Team based loops (RAJA Teams)ΒΆ
Key RAJA features shown in the following examples:
RAJA::expt::launch
method to create a run-time selectable host/device execution space.RAJA::expt::loop
methods to express algorithms in terms of nested for loops.
In this example, we introduce the RAJA Teams framework and discuss
hierarchical loop-based parallelism. Development with RAJA Teams occurs
inside an execution space. The execution space is launched using the
RAJA::expt::launch
method:
RAJA::expt::launch<launch_policy>(RAJA::expt::ExecPlace ,
RAJA::expt::Grid(RAJA::expt::Teams(Nteams,Nteams),
RAJA::expt::Threads(Nthreads,Nthreads)),
[=] RAJA_HOST_DEVICE (RAJA::expt::LaunchContext ctx) {
/* Express code here */
});
The RAJA::expt::launch
method is templated on both a host and a device launch policy.
As an example, the following constructs an execution space for a sequential
and CUDA kernel:
using launch_policy = RAJA::expt::LaunchPolicy
<RAJA::expt::seq_launch_t, RAJA::expt::cuda_launch_t<false>>;
Kernel execution on either the host or device is driven by the first argument of
the method which takes a RAJA::expt::ExecPlace
enum type, either HOST
or DEVICE
.
Similar to thread, and block programming models, RAJA Teams carries out
computation in a predefined compute grid made up of threads which are
then grouped into teams. The execution space is then enclosed by a host/device
lambda which takes a RAJA::expt::LaunchContext
object. The RAJA::expt::LaunchContext
may then be used to control the flow within the kernel, for example creating thread-team
synchronization points.
Inside the execution space the RAJA::expt::loop
methods enable developers
to express their code in terms of nested loops. The manner in which the loops
are executed depends on the template. Following the CUDA/HIP programming models
we follow a hierarchical structure in which outer loops are executed by thread-teams
and inner loops are executed by a thread in a team.

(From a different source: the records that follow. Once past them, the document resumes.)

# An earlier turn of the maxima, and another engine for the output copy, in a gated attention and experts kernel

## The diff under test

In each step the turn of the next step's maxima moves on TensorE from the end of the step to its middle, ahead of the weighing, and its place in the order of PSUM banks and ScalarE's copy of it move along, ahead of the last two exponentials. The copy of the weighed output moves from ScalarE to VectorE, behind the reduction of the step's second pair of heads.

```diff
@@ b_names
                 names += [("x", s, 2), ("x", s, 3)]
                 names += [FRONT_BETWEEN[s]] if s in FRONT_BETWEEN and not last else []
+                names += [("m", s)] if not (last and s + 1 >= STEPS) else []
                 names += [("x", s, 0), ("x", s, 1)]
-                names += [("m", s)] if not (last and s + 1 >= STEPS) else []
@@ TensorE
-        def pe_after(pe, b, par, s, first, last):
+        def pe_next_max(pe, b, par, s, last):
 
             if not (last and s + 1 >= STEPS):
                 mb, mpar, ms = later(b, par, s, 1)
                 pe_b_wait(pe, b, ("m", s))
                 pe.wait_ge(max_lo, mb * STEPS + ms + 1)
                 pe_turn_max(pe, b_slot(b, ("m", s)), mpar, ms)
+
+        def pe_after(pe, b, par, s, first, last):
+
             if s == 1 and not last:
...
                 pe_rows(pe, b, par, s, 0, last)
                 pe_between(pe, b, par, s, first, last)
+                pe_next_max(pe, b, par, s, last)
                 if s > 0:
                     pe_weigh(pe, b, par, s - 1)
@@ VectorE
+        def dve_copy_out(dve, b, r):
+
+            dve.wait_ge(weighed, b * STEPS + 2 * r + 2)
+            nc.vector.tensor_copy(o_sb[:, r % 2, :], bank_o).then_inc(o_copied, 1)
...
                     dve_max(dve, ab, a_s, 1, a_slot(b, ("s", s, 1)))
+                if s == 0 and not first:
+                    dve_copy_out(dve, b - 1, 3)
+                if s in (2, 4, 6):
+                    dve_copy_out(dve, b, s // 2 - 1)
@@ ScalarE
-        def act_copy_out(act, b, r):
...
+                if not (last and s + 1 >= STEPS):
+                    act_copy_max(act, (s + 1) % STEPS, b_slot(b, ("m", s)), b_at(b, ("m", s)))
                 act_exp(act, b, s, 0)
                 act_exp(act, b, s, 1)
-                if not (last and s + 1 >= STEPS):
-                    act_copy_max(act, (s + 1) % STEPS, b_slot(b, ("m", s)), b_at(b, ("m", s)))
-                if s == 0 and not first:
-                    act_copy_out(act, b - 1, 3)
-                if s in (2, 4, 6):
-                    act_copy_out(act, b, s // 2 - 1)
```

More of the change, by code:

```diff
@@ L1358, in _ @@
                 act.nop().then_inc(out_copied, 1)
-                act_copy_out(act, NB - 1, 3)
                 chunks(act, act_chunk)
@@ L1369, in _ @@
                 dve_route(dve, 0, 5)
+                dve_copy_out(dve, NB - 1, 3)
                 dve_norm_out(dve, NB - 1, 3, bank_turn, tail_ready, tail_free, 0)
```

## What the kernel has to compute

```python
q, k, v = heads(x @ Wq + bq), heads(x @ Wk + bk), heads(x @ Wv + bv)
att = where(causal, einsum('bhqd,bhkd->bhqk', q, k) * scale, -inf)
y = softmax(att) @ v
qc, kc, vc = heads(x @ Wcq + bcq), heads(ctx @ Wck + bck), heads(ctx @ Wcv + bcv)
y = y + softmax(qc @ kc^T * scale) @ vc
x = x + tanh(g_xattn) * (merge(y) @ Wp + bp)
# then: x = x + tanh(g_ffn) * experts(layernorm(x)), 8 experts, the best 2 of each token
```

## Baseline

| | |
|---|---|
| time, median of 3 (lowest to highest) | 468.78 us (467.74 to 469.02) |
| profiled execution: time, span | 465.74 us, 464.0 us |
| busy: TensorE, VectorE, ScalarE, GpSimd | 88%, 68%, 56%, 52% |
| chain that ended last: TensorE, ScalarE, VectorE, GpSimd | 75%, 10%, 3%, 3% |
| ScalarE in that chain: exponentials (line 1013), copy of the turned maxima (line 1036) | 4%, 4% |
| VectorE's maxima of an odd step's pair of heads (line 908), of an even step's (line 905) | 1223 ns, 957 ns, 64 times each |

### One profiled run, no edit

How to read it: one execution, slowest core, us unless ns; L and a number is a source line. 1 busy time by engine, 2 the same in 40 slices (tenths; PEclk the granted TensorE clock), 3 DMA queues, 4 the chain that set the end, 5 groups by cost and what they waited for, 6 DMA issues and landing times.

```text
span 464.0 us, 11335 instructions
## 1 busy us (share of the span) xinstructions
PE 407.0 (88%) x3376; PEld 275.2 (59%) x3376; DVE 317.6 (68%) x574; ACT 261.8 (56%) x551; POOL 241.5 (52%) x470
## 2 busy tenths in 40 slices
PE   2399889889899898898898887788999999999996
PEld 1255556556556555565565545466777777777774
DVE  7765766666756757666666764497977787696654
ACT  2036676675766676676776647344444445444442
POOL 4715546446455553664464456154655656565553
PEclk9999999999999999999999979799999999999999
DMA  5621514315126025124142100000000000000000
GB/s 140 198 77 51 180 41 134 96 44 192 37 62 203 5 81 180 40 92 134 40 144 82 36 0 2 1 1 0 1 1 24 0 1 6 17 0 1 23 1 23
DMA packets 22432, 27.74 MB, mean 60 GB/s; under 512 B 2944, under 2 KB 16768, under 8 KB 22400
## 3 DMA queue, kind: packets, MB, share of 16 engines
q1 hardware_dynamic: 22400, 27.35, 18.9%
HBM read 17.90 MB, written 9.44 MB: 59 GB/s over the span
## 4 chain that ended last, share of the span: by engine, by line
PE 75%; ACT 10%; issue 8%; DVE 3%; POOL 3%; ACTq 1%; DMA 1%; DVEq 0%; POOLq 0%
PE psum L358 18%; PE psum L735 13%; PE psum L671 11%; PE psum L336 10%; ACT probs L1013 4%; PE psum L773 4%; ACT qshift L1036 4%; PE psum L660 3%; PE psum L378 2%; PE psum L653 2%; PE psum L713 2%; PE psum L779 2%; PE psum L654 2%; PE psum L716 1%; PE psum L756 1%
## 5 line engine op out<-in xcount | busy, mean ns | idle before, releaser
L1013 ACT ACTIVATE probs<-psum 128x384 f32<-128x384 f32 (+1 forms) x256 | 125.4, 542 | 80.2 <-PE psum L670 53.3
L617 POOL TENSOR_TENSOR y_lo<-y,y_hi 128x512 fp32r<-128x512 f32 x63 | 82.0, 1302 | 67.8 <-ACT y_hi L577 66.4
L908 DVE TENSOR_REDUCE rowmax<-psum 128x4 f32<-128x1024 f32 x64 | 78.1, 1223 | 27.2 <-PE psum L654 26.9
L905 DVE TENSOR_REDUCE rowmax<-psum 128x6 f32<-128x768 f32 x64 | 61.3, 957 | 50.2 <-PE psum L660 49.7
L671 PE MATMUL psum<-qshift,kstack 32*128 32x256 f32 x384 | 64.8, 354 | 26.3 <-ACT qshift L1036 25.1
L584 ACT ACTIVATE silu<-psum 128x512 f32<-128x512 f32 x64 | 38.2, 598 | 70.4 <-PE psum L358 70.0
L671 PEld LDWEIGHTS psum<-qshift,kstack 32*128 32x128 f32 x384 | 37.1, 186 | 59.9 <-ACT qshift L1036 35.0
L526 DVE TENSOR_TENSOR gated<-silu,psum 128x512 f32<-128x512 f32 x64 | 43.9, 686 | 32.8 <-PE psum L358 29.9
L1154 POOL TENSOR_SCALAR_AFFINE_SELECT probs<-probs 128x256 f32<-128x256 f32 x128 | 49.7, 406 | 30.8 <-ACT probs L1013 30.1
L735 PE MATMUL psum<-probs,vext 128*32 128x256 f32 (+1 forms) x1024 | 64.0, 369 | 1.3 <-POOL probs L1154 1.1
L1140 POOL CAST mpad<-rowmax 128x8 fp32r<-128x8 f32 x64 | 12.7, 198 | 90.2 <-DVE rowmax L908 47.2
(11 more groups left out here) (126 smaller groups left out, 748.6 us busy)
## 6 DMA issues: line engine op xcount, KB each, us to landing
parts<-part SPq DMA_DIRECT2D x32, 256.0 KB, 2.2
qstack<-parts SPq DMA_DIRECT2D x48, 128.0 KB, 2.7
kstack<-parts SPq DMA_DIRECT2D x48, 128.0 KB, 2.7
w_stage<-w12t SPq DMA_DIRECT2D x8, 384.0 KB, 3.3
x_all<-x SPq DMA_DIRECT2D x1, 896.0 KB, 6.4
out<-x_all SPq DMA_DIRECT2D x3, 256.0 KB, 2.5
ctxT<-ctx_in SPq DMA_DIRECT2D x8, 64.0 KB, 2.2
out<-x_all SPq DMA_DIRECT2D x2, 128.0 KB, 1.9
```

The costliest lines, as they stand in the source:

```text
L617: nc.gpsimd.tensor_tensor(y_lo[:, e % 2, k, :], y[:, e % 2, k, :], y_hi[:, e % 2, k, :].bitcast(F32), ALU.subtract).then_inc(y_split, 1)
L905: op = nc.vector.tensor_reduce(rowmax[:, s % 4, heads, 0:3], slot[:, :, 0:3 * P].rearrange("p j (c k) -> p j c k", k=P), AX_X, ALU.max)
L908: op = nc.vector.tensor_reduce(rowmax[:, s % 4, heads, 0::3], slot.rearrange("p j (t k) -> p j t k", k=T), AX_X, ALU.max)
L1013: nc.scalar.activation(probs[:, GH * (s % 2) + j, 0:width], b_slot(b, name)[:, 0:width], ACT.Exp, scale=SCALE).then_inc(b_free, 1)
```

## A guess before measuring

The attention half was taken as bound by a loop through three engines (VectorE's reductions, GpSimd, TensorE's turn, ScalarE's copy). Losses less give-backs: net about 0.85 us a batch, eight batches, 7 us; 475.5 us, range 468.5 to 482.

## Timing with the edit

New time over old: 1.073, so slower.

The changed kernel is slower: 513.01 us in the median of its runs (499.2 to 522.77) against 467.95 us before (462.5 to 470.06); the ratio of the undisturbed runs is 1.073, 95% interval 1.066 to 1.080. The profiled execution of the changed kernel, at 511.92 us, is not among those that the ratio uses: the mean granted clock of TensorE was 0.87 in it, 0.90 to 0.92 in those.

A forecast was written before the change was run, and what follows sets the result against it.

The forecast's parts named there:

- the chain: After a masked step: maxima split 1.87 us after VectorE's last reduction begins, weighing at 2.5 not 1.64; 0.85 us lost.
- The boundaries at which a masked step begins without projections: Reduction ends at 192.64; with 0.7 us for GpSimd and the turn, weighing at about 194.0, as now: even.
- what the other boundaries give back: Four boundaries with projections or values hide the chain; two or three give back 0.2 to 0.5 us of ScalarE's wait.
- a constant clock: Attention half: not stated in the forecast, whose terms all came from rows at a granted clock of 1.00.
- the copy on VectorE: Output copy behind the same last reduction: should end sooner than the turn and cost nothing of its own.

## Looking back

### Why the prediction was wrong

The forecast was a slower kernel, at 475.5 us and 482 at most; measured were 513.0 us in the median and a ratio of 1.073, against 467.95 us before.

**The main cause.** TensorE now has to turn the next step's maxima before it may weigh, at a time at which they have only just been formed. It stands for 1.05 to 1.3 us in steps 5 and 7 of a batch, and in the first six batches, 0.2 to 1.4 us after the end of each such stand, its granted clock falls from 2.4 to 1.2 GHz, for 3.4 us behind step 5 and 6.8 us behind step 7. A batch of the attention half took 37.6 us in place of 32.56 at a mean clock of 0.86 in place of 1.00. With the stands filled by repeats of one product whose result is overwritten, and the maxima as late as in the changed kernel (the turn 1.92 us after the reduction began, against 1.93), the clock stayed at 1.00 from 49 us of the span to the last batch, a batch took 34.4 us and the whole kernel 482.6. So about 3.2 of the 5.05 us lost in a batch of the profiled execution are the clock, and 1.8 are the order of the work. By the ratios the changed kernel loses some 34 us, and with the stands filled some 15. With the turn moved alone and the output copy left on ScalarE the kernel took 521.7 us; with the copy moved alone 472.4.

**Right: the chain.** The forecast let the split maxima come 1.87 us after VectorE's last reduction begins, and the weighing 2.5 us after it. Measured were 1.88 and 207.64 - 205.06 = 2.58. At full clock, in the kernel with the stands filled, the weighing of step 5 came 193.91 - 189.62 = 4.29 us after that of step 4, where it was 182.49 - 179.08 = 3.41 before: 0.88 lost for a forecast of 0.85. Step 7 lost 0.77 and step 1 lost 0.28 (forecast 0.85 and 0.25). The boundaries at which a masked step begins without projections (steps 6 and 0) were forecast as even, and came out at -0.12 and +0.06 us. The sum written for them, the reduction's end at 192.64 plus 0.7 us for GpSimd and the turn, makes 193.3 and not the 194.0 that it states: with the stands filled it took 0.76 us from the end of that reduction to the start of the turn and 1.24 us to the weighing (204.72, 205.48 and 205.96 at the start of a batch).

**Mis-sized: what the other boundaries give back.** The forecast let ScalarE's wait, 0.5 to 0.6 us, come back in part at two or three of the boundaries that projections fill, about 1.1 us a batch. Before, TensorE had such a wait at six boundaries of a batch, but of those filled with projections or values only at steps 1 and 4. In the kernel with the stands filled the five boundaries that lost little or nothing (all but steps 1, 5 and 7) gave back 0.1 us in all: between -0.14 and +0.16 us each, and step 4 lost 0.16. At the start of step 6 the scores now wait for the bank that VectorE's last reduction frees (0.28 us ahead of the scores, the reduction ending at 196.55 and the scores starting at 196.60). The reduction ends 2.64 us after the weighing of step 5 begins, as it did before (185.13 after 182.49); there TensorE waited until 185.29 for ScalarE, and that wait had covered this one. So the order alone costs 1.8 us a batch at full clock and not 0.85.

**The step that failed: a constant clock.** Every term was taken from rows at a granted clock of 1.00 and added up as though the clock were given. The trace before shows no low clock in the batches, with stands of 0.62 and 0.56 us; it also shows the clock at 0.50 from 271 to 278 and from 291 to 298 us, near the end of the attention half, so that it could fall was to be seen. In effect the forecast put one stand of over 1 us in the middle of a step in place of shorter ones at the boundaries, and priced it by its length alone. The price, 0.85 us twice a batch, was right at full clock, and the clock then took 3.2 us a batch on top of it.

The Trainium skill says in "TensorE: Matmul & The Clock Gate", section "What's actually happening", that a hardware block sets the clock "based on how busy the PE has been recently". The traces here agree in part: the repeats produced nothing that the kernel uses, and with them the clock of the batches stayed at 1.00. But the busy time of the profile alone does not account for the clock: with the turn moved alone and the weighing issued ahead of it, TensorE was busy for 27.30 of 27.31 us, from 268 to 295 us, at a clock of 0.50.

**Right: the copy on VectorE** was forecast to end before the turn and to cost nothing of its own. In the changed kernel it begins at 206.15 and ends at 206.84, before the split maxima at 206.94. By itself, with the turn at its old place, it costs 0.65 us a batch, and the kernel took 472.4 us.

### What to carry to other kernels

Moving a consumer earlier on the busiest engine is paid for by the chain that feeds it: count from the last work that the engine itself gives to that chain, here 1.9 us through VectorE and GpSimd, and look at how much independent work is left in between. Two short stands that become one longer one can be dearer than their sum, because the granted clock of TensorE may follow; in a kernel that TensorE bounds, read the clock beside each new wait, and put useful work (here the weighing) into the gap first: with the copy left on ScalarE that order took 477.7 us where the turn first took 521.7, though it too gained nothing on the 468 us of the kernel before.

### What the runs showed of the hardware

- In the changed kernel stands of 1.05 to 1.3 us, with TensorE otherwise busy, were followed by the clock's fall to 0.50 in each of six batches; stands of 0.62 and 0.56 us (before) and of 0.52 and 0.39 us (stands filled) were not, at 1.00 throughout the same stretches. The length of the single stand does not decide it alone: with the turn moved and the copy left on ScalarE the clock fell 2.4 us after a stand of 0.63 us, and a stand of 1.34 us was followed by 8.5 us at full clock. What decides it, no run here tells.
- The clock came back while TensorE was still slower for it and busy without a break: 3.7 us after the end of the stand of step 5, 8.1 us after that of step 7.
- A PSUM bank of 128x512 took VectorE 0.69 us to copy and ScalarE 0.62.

RAJA::expt::loop<teams_y>(ctx, RAJA::RangeSegment(0, Nteams), [&] (int by) {
RAJA::expt::loop<teams_x>(ctx, RAJA::RangeSegment(0, Nteams), [&] (int bx) {
RAJA::expt::loop<threads_y>(ctx, RAJA::RangeSegment(0, Nthreads), [&] (int ty) {
RAJA::expt::loop<threads_x>(ctx, RAJA::RangeSegment(0, Nthreads), [&] (int tx) {
printf("RAJA Teams: threadId_x %d threadId_y %d teamId_x %d teamId_y %d \n",
tx, ty, bx, by);
});
});
});
});
The mapping between the thread and teams to programming model depends on how they are defined. For example, we may define host and device mapping strategies as the following:
using teams_x = RAJA::expt::LoopPolicy<RAJA::loop_exec,
RAJA::cuda_block_x_direct>;
using thread_x = RAJA::expt::LoopPolicy<RAJA::loop_exec,
RAJA::cuda_block_x_direct>;
In the example above the RAJA::expt::LoopPolicy
struct holds both the host and
device loop mapping strategies. On the host, both the team/thread strategies expand
out to standard C-style loops for execution:
for(int by=0; by<Nteams; ++by) {
for(int bx=0; bx<Nteams; ++bx) {
for(int ty=0; ty<Nthreads; ++ty) {
for(int tx=0; tx<Nthreads; ++tx) {
printf("c-iter: iter_tx %d iter_ty %d iter_bx %d iter_by %d \n",
tx, ty, bx, by);
}
}
}
}
On the device the teams_x/y
policies will map loop iterations directly to
CUDA thread blocks, while the thread_x/y
policies will map loop iterations
directly to threads in a CUDA block. The CUDA equivalent is illustrated below:
{int by = blockIdx.y;
{int bx = blockIdx.x;
{int ty = threadIdx.y;
{int tx = blockIdx.x;
printf("device-iter: threadIdx_tx %d threadIdx_ty %d block_bx %d block_by %d \n",
tx, ty, bx, by);
}
}
}
}
The file RAJA/examples/tut_teams_basic.cpp contains the complete working example code.